* Data entries
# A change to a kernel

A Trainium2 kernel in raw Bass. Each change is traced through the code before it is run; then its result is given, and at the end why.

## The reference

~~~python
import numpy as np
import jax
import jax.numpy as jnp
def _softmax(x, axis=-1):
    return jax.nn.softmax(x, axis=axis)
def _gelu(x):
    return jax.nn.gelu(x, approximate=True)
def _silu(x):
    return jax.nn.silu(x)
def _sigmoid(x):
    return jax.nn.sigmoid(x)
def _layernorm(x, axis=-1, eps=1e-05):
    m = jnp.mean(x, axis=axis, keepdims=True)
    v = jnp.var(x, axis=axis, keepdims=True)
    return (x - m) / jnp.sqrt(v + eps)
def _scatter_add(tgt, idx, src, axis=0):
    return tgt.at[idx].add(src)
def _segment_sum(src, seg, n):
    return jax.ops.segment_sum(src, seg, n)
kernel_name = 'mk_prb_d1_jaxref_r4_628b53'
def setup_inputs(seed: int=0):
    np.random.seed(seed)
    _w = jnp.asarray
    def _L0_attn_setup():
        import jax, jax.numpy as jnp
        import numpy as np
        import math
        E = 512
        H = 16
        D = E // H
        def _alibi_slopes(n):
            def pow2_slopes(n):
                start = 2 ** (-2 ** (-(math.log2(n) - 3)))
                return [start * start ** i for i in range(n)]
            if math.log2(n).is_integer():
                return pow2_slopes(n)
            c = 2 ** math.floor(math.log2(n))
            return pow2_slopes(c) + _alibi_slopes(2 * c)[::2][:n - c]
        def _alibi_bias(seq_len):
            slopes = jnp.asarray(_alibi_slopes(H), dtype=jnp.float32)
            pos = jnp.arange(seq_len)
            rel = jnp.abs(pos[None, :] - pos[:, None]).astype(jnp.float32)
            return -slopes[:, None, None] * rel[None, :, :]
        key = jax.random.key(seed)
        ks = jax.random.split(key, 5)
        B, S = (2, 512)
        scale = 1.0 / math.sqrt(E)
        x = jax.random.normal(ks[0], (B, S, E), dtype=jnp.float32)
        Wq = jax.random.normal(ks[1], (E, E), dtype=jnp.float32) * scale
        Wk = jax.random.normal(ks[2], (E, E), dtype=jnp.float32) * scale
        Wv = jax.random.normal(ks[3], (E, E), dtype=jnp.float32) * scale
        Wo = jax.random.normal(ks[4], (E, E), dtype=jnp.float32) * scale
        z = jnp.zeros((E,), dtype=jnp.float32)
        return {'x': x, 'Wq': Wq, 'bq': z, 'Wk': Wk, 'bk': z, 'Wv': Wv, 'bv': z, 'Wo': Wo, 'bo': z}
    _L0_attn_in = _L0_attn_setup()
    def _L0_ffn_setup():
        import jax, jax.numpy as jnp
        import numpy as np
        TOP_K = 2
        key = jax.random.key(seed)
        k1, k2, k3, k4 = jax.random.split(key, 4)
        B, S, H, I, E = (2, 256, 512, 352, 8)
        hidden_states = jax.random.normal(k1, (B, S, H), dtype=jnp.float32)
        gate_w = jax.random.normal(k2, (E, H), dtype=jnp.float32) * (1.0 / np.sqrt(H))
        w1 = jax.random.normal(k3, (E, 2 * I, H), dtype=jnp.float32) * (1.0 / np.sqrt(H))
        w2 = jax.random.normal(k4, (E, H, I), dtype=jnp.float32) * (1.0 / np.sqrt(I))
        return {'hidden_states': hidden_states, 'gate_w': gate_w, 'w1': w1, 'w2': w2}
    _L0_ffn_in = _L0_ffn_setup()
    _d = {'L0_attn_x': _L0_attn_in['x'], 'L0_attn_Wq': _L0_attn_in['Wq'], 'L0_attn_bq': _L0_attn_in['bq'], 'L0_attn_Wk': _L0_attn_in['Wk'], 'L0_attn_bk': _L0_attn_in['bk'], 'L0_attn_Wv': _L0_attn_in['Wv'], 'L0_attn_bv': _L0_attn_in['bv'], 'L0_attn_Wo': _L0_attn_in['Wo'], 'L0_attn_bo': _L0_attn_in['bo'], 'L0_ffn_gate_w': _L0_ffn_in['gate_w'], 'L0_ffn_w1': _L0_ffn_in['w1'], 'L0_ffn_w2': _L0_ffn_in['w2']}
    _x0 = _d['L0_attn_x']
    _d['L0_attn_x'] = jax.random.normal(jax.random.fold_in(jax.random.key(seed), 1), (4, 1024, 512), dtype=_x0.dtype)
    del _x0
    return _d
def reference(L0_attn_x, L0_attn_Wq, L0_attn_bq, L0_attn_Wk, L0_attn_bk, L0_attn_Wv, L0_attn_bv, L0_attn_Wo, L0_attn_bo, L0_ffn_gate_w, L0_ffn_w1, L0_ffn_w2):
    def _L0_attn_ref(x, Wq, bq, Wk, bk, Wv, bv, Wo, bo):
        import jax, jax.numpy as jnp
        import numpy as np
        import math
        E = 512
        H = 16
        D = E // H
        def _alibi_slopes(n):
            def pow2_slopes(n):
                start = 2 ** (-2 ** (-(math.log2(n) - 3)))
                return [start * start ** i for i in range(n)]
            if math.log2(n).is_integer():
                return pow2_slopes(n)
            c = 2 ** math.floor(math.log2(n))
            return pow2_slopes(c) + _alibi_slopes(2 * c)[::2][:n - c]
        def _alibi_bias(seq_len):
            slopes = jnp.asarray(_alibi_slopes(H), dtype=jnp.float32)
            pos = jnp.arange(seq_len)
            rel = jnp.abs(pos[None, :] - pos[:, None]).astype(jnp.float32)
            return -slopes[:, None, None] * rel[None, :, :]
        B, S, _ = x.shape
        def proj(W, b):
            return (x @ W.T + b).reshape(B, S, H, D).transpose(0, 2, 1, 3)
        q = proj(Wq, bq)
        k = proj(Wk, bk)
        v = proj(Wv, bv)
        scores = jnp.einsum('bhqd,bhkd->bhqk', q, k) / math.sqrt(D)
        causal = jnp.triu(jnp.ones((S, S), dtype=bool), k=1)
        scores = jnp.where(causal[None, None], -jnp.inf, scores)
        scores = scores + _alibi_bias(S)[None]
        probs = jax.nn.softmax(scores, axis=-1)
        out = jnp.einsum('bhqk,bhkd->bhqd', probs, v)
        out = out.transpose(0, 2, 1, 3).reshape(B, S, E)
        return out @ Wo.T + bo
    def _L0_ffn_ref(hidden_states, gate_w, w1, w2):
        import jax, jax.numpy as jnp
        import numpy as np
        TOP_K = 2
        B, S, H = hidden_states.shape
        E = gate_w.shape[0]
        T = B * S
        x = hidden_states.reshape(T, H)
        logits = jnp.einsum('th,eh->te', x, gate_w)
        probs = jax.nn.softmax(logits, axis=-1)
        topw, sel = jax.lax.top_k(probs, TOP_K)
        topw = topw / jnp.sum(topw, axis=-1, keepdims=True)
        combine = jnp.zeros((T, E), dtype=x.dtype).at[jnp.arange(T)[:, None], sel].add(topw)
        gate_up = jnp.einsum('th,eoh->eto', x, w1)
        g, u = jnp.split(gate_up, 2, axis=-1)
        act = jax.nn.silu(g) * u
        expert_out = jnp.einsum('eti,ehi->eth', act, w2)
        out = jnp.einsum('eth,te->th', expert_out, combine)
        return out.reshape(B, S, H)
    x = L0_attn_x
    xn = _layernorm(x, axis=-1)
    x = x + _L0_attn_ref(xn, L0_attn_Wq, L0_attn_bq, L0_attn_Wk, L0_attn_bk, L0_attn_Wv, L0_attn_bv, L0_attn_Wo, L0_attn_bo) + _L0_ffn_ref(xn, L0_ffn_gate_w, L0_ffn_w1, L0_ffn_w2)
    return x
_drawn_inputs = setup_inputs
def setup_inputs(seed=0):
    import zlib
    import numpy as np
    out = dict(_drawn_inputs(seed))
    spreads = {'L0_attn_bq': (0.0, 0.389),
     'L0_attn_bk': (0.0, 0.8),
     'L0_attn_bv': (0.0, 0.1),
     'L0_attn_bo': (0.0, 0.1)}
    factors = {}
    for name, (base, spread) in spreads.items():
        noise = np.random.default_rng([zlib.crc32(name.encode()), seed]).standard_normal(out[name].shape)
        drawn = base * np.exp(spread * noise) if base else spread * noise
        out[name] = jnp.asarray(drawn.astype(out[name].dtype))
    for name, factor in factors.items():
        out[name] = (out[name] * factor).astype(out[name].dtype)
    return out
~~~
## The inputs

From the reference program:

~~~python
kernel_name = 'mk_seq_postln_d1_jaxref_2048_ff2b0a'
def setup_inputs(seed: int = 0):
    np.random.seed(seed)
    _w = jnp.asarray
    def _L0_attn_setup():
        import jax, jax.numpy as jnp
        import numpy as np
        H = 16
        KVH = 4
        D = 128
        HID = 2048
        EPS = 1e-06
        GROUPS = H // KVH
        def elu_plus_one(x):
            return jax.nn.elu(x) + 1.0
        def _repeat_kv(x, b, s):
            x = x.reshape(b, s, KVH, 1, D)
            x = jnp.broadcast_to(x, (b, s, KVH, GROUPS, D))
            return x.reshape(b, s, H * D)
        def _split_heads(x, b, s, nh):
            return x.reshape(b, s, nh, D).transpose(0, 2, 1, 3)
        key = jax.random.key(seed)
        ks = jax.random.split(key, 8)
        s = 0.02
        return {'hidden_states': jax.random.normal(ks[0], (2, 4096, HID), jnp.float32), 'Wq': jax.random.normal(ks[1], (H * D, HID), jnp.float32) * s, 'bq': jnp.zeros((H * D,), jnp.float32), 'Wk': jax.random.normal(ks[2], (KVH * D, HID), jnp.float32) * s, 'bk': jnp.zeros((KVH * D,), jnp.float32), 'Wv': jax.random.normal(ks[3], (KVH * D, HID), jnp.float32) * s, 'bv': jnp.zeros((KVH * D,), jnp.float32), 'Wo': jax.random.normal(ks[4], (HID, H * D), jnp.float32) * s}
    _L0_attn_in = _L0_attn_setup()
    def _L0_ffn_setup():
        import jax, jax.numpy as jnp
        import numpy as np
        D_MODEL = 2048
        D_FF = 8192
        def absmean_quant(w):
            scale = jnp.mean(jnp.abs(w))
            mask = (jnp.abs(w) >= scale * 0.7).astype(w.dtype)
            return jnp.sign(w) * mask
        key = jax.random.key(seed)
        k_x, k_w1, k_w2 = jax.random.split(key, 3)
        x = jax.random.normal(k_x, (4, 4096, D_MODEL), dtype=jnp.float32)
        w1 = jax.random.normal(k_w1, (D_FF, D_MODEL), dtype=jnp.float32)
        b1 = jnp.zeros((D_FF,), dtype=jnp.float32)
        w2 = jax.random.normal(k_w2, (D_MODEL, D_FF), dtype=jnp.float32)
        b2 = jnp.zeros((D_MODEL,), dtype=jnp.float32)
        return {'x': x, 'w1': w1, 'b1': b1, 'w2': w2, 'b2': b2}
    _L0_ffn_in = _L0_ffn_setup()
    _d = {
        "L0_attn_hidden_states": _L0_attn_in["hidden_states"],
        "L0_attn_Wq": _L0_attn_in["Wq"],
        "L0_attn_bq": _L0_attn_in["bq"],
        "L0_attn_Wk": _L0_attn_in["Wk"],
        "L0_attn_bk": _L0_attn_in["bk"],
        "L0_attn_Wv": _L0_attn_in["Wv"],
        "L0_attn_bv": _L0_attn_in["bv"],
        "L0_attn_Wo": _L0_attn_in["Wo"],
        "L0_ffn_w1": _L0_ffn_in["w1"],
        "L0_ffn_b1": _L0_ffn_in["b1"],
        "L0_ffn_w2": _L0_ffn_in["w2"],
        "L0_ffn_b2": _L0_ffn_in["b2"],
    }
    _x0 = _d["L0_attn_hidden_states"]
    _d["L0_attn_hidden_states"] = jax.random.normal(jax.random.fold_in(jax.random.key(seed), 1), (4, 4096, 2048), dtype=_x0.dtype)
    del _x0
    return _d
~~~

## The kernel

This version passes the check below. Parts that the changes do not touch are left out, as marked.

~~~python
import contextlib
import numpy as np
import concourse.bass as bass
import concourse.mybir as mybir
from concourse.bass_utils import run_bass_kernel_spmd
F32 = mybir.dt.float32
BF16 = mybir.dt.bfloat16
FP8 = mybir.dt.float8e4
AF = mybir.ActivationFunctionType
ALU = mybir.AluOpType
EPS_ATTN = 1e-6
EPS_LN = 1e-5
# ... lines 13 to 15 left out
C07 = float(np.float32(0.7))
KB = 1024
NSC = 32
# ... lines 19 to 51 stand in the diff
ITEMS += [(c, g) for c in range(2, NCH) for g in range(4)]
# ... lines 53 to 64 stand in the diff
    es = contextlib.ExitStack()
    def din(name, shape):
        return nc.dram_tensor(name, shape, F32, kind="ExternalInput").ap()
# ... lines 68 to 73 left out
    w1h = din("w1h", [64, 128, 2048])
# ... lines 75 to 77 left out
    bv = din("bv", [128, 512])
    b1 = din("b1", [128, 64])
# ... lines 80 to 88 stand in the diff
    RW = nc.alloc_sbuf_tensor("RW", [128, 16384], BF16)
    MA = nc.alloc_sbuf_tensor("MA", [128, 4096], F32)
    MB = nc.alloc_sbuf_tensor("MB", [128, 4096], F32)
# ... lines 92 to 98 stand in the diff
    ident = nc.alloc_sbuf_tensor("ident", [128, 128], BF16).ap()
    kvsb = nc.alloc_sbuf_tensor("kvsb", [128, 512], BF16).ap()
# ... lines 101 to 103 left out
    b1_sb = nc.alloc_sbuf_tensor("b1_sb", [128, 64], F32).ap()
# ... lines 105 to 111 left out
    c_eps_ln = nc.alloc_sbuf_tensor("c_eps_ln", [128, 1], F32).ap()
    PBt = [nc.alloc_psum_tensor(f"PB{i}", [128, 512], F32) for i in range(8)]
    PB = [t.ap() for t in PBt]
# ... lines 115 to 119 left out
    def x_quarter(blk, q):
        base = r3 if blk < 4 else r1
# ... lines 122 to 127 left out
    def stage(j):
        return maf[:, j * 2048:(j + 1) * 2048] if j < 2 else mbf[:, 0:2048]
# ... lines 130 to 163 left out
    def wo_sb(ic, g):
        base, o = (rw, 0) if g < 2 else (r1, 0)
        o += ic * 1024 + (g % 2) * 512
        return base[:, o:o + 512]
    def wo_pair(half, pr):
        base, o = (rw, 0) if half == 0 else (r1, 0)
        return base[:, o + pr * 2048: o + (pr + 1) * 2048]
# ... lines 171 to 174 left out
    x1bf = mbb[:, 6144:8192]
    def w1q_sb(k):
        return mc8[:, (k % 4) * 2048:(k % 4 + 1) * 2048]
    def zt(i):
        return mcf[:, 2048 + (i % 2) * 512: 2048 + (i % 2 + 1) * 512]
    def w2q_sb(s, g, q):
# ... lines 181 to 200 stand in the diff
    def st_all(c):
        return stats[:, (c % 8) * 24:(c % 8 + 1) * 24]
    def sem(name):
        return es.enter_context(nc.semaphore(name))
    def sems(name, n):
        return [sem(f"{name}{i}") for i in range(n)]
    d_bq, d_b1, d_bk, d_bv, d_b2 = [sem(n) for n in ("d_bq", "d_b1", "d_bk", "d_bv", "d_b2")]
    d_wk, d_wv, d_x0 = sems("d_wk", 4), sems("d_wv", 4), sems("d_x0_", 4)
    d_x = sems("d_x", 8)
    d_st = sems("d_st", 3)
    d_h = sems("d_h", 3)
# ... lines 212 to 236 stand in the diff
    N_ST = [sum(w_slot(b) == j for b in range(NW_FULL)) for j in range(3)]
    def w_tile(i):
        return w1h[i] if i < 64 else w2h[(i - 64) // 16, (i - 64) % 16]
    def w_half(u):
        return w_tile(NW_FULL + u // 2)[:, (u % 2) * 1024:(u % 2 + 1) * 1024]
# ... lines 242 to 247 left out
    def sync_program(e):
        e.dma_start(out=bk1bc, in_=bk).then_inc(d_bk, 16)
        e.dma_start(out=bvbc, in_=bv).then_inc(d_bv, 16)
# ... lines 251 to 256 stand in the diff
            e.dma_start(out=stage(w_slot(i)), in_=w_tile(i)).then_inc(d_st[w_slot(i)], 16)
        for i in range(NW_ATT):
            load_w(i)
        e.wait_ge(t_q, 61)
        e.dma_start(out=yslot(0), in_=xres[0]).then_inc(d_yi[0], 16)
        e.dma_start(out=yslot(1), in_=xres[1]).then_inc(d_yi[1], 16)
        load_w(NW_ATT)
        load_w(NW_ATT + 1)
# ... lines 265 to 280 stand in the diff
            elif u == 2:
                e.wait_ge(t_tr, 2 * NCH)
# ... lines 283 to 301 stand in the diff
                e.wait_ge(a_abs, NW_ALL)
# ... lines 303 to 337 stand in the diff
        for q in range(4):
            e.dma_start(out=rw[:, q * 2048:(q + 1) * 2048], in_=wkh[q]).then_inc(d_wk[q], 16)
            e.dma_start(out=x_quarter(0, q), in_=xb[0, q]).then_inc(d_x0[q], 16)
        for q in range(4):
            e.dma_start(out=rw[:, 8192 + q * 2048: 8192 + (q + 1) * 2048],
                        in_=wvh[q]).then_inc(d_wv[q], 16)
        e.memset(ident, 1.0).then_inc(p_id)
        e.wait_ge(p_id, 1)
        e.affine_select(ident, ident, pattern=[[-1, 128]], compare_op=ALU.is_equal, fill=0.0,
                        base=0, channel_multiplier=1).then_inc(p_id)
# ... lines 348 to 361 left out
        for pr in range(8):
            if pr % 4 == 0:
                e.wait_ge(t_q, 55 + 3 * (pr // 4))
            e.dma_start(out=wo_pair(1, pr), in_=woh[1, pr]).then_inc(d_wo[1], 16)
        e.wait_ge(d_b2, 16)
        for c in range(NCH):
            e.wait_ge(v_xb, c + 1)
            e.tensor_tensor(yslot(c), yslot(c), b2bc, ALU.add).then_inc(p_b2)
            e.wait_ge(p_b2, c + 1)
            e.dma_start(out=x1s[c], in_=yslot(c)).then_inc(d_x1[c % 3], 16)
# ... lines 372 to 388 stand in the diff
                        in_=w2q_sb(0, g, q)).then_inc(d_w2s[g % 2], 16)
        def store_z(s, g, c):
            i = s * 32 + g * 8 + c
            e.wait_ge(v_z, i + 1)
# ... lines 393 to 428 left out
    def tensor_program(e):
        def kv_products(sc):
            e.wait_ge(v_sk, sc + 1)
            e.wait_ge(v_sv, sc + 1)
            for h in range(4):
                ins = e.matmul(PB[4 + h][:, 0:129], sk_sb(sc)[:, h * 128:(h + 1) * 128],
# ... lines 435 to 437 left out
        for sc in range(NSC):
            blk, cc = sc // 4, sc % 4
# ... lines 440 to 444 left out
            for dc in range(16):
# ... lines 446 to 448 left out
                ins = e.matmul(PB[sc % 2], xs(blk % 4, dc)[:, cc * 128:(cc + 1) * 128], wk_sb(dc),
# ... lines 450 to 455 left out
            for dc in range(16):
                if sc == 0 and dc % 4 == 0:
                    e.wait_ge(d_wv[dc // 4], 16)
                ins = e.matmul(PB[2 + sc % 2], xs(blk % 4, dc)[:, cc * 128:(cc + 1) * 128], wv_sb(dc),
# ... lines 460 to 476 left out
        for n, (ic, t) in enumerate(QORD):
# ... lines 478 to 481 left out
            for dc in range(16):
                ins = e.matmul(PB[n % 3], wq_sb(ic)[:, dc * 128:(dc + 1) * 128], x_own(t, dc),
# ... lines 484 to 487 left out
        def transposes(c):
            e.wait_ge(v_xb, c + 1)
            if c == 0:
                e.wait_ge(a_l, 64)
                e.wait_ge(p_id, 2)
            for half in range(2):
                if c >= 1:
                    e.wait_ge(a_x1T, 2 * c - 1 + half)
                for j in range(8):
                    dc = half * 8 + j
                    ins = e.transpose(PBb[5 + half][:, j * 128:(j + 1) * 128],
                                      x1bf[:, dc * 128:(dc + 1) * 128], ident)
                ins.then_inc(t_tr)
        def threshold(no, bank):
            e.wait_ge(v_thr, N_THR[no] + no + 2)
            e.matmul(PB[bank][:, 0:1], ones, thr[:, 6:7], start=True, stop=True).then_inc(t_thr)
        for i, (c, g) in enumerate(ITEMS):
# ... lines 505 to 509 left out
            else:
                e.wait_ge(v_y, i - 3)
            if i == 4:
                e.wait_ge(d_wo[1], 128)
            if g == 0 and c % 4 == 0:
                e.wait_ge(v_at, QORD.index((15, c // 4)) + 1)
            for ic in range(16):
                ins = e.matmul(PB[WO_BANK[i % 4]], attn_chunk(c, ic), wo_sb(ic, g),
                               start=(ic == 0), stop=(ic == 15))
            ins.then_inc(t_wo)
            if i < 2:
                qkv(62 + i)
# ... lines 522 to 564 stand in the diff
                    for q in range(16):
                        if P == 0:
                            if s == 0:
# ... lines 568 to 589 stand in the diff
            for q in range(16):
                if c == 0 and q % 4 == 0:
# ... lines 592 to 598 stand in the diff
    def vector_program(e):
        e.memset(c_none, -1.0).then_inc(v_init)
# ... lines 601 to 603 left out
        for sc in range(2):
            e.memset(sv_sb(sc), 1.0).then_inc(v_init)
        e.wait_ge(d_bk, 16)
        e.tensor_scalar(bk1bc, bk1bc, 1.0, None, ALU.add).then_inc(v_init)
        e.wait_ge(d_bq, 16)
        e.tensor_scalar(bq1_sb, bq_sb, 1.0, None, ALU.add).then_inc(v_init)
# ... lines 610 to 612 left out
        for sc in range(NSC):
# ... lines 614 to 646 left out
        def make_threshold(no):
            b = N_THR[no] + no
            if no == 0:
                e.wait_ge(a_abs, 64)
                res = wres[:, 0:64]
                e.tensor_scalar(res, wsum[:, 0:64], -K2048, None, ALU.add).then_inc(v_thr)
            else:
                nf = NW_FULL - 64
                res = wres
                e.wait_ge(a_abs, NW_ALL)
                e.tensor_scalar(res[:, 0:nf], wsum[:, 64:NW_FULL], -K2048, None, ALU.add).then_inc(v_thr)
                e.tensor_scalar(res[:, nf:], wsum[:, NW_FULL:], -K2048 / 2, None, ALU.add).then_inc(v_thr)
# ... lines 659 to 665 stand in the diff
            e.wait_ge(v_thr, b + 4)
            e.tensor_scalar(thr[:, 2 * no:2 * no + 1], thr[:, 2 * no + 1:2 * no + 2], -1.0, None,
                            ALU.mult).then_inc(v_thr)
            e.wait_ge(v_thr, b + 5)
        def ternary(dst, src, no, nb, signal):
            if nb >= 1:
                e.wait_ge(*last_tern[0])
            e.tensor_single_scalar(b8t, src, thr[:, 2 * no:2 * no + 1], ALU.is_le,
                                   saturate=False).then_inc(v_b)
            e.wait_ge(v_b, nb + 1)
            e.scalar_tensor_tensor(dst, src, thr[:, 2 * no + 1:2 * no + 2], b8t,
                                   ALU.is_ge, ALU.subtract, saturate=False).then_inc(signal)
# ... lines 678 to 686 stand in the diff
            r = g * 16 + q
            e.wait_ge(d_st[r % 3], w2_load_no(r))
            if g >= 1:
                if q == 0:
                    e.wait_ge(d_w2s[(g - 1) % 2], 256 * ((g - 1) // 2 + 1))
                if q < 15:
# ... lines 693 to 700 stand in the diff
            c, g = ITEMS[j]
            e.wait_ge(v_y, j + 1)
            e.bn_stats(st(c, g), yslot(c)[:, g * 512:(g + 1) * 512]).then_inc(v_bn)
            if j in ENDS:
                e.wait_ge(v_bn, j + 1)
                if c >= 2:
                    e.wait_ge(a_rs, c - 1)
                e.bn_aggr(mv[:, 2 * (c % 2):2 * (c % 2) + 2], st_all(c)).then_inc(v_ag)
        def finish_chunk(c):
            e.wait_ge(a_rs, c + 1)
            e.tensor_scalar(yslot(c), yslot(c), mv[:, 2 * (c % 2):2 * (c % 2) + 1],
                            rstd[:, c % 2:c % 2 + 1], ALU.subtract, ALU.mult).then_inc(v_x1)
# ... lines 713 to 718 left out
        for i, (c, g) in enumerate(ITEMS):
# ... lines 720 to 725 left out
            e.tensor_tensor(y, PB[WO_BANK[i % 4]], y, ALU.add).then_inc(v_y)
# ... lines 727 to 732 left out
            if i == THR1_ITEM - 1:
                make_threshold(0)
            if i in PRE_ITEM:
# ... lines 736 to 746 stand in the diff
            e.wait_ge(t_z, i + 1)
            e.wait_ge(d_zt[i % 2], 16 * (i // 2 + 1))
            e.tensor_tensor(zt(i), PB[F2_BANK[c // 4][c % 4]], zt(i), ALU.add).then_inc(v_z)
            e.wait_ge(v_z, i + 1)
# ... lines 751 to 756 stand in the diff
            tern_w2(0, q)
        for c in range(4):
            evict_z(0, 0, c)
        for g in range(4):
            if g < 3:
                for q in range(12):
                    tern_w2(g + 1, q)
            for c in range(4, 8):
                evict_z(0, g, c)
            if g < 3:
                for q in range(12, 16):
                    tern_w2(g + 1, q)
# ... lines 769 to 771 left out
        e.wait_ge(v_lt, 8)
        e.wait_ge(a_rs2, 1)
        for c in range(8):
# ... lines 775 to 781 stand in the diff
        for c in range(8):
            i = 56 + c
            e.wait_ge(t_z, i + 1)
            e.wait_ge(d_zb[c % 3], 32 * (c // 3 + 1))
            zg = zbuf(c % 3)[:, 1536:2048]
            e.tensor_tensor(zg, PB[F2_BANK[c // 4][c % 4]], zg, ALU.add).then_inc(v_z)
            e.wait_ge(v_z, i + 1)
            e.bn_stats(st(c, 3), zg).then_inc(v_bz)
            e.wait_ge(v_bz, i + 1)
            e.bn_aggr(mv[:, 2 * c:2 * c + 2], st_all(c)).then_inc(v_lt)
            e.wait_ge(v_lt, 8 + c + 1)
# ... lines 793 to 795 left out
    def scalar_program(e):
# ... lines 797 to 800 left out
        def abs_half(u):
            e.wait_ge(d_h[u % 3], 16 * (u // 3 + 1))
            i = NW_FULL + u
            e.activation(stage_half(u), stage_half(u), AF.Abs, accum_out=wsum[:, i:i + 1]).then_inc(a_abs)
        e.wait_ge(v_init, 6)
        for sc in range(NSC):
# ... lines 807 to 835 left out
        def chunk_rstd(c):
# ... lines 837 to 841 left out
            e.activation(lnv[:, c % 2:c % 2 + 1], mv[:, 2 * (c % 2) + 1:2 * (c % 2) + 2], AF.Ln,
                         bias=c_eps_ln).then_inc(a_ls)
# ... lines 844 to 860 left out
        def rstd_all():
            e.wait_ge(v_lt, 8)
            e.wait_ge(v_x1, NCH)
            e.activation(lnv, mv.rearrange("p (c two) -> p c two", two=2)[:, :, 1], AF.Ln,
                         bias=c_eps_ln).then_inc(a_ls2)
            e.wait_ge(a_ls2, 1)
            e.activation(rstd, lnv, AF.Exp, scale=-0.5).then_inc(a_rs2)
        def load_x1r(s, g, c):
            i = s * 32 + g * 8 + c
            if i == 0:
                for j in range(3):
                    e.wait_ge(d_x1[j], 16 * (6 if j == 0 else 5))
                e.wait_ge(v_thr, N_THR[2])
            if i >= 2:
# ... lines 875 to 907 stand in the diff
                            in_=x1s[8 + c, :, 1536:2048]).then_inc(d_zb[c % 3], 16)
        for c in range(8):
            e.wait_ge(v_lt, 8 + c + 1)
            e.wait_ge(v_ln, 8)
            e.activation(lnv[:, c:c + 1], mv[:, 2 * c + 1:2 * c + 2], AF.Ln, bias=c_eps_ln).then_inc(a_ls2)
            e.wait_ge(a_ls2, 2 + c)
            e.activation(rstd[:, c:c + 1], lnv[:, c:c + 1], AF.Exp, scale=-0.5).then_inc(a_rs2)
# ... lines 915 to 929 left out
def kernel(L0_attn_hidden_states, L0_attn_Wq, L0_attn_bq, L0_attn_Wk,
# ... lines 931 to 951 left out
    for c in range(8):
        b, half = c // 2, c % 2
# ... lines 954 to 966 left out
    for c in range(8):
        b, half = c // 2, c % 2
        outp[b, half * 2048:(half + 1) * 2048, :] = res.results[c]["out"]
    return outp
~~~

* Instructions for the task
Beginning at the line above that contains "# ... lines 484 to 487 left out", return each line exactly through the line that contains "e.wait_ge(a_x1T, 2 *", and no others.

* Task output
# ... lines 484 to 487 left out
        def transposes(c):
            e.wait_ge(v_xb, c + 1)
            if c == 0:
                e.wait_ge(a_l, 64)
                e.wait_ge(p_id, 2)
            for half in range(2):
                if c >= 1:
                    e.wait_ge(a_x1T, 2 * c - 1 + half)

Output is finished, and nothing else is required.